Piper Sandler priced for the Virgin Island Hotel Development Financing Corp. $282.27 million of Frenchman's Reef Hotel Acquisition Project senior lien hotel revenue bonds. The first tranche, $272.27 million of Series 2025A-1 bonds, saw 4.5s of 2/2033 at 4.70%, 5s of 2038 at 5.25%, 5.75s of 2045 at 6.00% and 6s of 2055 at 6.25%, callable 2/1/2035.
The second tranche, $10 million of taxable Series 2025A-2 bonds, saw 8.875s of 2/2034 at 9.25%.
PNC Capital Markets priced for the Metropolitan Water District of Southern California (/AAA/AA+/) $184.225 million of special variable rate water revenue refunding bonds, 2025 Series B, with 2.2s of 7/2047 priced at par.
AAA scales
MMD's scale was little changed: 2.46% (-2) in 2026 and 2.41% (-2) in 2027. The five-year was 2.43% (unch), the 10-year was 2.76% (unch) and the 30-year was 4.24% (unch) at 3 p.m.
The ICE AAA yield curve was narrowly mixed: 2.46% (unch) in 2026 and 2.43% (unch) in 2027. The five-year was at 2.40% (unch), the 10-year was at 2.77% (unch) and the 30-year was at 4.20% (+1) at 4 p.m.
The S&P Global Market Intelligence municipal curve was unchanged: The one-year was at 2.47% (-1) in 2025 and 2.43% (unch) in 2026. The five-year was at 2.43% (unch), the 10-year was at 2.76% (unch) and the 30-year yield was at 4.22% (unch) at 3 p.m.

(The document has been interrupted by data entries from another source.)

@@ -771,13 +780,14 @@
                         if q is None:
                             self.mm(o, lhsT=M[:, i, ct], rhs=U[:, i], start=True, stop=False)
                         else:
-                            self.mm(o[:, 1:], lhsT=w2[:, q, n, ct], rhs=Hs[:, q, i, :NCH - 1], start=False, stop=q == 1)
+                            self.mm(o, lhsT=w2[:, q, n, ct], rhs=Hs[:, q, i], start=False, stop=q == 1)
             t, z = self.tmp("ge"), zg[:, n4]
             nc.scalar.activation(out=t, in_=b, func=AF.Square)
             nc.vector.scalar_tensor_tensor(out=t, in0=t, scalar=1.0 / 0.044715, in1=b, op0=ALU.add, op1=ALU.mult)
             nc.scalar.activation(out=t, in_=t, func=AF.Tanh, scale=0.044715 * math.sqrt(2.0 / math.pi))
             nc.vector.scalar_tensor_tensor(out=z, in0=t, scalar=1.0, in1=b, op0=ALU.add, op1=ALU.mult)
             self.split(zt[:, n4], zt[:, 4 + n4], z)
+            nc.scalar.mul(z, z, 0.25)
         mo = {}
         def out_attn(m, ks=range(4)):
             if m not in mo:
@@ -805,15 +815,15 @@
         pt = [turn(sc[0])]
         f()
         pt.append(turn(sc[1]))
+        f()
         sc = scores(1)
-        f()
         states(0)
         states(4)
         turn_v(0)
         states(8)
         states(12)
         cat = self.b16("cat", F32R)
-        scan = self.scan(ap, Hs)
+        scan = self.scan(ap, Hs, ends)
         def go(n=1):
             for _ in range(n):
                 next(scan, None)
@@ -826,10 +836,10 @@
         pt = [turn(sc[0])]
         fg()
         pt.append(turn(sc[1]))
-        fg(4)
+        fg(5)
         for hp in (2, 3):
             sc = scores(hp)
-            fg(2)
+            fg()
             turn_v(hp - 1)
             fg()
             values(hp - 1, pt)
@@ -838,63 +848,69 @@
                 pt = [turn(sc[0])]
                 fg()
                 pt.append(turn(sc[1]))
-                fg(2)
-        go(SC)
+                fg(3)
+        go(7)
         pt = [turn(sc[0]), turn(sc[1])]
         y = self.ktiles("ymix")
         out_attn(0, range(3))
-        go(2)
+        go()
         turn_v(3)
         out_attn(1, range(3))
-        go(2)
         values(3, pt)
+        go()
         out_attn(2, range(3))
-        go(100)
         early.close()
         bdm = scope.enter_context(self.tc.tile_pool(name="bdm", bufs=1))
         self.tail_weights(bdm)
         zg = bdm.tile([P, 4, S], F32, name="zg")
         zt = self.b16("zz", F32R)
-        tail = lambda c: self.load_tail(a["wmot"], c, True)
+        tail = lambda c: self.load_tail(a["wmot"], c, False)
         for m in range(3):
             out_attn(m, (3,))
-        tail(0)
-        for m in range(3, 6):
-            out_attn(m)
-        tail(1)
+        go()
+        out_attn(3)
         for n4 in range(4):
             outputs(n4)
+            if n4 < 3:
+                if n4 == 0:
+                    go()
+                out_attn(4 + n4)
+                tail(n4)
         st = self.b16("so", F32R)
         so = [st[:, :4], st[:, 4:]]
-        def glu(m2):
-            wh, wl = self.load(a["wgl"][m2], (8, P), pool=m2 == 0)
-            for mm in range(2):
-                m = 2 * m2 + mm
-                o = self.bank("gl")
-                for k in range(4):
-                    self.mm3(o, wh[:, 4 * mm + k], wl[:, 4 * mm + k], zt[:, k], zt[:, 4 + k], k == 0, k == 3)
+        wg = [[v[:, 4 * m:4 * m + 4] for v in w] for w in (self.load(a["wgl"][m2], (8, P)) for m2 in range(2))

Bloomberg BVAL was cut up to a basis point: 2.49% (unch) in 2025 and 2.44% (unch) in 2026. The five-year at 2.39% (+1), the 10-year at 2.73% (+1) and the 30-year at 4.14% (+1) at 4 p.m.
Treasuries were little changed.
The two-year UST was yielding 3.486% (flat), the three-year was at 3.529% (flat), the five-year at 3.696% (flat), the 10-year at 4.152% (+1), the 20-year at 4.783% (+1) and the 30-year at 4.828% (+1) near the close.